4.50 grams of sodium phosphate is mixed with 3.75 grams of barium nitrate. How many grams of barium phosphate can be produced?
This is a limiting reagent (LR) problem. I work these the long way because I think this way is easier to explain.
Step 1. Write and balance the equation.
2Na3PO4 + 3Ba(NO3)2 ==> Ba3(PO4)2 + 6NaNO3
Step 2. Convert grams to mols.
mols Na3PO4 = grams/molar mass = ?
mols Ba(NO3)2 = grams/molar mass = ?
Step 3. Convert each mol of reactant from step 2 to mols of the product using the coefficients in the balanced equation.
a. mols Ba3(PO4)2 from Na3PO4 = mols Na3PO4 from step 2 x (1 mol Ba3(PO4)2/2 mols Na3PO4) = ?
b. mols Ba3(PO4)2 from Ba(NO3)2 = mols Ba(NO3)2 x (1 mol Ba3(PO4)2/3 mol Ba(NO3)2) = ?
c. It is likely that the value of mols Ba3(PO4)2 from a and b will not agree; the correct value in limiting reagent problems is ALWAYS the smaller value.
Step 4. Using the smaller value, convert mols Ba3(PO4)2 to grams.
g = mols x molar mass.
1.64 grams
To determine the number of grams of barium phosphate that can be produced, you need to figure out which reactant limits the production of barium phosphate.
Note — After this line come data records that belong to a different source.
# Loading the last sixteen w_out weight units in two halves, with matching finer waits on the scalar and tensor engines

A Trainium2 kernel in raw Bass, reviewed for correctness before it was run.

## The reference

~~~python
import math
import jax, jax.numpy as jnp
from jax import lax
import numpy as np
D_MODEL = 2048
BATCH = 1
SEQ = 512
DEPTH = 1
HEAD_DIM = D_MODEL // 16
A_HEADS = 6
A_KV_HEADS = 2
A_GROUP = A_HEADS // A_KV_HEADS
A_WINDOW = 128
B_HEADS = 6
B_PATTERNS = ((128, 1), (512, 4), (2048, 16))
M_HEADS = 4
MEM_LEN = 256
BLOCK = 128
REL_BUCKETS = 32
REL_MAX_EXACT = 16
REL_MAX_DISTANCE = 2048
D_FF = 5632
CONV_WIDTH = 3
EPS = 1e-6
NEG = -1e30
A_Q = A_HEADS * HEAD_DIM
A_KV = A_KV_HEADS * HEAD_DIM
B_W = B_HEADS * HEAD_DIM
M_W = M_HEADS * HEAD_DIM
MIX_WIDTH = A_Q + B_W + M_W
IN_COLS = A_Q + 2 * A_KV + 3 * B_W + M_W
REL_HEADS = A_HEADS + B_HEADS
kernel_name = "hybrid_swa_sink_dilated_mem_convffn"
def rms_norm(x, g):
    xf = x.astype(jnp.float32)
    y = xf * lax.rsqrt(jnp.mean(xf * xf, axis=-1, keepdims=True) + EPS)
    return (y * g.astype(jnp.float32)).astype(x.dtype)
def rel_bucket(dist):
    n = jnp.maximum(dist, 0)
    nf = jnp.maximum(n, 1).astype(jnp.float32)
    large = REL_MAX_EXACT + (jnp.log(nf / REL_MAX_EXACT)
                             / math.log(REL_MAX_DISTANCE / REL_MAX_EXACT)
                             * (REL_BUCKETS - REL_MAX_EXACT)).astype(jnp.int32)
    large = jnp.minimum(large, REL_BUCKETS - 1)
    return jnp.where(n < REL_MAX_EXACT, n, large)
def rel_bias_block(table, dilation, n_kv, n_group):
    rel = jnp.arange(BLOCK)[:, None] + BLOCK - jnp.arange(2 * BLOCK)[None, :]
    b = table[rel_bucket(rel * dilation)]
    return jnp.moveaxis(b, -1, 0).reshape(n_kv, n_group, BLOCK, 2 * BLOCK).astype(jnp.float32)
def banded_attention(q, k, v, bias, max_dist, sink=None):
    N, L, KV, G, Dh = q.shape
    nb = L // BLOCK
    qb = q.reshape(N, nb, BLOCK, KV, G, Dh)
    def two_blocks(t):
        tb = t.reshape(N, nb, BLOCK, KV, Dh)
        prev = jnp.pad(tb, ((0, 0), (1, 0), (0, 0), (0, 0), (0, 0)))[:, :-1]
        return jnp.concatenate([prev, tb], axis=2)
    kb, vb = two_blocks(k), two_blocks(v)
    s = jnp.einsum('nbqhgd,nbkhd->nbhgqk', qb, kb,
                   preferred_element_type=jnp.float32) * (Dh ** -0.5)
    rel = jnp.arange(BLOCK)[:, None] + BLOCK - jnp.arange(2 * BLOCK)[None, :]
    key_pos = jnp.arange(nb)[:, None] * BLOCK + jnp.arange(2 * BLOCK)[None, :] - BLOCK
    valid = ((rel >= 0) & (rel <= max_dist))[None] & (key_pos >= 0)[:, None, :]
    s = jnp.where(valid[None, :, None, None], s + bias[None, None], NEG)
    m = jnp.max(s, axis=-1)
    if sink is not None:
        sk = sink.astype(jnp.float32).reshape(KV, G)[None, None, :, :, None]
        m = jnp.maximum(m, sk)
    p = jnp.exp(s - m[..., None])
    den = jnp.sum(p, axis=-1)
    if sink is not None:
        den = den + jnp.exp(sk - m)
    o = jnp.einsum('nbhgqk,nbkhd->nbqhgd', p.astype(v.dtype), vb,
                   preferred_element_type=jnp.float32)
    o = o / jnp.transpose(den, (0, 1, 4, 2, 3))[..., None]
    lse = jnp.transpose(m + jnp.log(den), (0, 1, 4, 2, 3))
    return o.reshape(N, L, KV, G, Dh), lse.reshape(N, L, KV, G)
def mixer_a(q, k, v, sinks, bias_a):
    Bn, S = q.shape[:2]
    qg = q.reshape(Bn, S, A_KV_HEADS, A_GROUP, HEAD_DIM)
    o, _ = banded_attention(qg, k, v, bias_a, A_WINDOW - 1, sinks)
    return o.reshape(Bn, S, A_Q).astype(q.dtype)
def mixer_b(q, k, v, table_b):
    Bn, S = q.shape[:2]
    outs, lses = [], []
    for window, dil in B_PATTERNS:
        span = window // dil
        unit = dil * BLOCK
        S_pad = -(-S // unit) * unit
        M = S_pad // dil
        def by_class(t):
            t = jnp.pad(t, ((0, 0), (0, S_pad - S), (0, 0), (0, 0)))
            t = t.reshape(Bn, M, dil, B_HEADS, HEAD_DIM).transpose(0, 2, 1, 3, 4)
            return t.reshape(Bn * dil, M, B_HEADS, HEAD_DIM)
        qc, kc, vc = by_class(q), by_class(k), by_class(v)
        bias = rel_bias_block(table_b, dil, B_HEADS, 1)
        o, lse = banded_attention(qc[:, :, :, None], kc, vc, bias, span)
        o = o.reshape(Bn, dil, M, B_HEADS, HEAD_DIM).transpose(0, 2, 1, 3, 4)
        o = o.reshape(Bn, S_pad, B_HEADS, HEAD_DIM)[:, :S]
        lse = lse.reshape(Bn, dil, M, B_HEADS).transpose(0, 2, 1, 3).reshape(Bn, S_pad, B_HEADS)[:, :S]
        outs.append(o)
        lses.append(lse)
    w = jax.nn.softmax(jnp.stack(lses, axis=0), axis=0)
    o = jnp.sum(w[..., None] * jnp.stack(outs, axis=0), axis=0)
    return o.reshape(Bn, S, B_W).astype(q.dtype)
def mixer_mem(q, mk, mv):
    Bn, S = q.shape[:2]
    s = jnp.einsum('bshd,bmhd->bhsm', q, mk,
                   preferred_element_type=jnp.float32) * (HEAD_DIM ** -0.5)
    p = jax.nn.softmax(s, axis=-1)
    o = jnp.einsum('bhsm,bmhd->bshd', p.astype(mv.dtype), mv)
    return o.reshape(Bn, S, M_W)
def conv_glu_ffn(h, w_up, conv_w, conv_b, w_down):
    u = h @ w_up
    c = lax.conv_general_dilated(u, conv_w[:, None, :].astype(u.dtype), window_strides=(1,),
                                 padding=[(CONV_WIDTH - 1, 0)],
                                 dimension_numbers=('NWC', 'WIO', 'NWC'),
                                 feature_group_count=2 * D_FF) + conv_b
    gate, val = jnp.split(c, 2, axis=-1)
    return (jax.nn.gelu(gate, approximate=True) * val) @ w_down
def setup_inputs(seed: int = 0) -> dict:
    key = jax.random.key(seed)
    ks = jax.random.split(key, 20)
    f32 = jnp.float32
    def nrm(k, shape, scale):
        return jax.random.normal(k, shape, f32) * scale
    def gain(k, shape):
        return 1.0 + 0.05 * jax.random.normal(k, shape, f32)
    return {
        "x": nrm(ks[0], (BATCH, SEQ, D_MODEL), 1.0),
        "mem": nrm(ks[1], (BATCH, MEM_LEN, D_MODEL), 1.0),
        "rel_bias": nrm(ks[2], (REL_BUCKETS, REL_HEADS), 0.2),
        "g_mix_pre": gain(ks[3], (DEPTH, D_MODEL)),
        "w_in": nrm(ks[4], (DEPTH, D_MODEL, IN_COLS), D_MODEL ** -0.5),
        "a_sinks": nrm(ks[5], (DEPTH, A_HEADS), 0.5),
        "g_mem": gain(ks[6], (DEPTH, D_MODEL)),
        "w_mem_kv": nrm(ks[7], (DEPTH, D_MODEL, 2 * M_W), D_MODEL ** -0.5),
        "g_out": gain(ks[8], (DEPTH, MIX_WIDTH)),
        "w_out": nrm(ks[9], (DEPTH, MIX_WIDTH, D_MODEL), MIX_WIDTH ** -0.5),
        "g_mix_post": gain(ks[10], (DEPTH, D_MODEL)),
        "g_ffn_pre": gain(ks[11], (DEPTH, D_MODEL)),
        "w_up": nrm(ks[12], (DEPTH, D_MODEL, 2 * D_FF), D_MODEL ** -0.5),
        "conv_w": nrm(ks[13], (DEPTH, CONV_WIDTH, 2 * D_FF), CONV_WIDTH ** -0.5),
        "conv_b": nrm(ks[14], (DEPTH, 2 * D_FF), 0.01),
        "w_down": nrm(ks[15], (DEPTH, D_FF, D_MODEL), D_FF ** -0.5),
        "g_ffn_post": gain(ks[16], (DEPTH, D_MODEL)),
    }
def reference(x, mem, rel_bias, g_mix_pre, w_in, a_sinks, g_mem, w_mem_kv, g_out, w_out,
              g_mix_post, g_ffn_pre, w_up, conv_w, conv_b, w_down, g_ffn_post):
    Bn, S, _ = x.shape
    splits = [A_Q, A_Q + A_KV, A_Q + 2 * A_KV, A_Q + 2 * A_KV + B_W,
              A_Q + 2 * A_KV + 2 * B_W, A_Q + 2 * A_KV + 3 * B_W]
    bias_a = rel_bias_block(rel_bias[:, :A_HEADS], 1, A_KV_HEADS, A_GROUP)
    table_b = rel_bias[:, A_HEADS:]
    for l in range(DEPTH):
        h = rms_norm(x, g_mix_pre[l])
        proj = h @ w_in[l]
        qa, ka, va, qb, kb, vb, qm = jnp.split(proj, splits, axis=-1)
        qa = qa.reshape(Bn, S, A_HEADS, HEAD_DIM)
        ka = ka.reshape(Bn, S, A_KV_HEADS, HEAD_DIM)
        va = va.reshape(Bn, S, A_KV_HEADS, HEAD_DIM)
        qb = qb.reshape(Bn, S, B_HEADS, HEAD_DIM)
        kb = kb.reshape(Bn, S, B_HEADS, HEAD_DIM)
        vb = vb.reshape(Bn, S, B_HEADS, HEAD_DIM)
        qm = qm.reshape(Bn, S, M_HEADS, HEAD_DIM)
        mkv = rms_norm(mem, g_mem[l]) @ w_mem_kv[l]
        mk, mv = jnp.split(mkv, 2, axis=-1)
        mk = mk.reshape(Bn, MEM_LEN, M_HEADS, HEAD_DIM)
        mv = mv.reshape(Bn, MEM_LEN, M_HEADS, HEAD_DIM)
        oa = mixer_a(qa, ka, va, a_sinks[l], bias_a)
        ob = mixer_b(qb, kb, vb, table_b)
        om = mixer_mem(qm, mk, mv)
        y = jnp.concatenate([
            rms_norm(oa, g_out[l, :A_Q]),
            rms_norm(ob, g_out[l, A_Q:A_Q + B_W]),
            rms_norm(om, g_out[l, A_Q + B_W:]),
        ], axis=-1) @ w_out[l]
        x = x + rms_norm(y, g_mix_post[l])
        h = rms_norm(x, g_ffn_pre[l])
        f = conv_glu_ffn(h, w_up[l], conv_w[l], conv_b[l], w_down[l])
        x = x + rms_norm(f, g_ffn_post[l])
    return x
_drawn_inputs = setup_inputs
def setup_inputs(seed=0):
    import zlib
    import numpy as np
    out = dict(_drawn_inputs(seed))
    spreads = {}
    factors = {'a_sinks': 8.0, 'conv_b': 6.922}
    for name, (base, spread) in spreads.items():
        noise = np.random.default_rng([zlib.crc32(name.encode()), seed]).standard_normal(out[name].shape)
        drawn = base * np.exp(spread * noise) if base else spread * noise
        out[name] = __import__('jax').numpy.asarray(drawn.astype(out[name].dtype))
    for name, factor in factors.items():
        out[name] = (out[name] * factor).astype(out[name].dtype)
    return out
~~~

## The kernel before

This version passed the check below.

This is determined by the stoichiometry of the balanced chemical equation.
The balanced chemical equation for the reaction between sodium phosphate (Na3PO4) and barium nitrate (Ba(NO3)2) is:
3 Na3PO4 + 2 Ba(NO3)2 → Ba3(PO4)2 + 6 NaNO3
According to the equation, you need 3 moles of sodium phosphate to react with 2 moles of barium nitrate to produce 1 mole of barium phosphate.
Step 1: Convert the given masses of sodium phosphate and barium nitrate to moles.
- For sodium phosphate: Use the molar mass of Na3PO4 to convert grams to moles.
Molar mass of Na3PO4 = 3(22.99 g/mol) + 1(30.97 g/mol) + 4(16.00 g/mol) = 163.94 g/mol
Moles of sodium phosphate = 4.50 g / 163.94 g/mol
- For barium nitrate: Use the molar mass of Ba(NO3)2 to convert grams to moles.
Molar mass of Ba(NO3)2 = 137.33 g/mol + 2(14.01 g/mol) + 6(16.00 g/mol) = 261.34 g/mol
Moles of barium nitrate = 3.75 g / 261.34 g/mol
Step 2: Determine the limiting reactant.
The limiting reactant is the reactant that is completely consumed in the reaction and restricts the amount of product formed. To find the limiting reactant, compare the moles of each reactant to their stoichiometric coefficients in the balanced equation.
According to the balanced equation, the mole ratio of Na3PO4 to Ba(NO3)2 is 3:2. This means that the stoichiometric ratio between the two reactants is 3 moles of Na3PO4 to 2 moles of Ba(NO3)2.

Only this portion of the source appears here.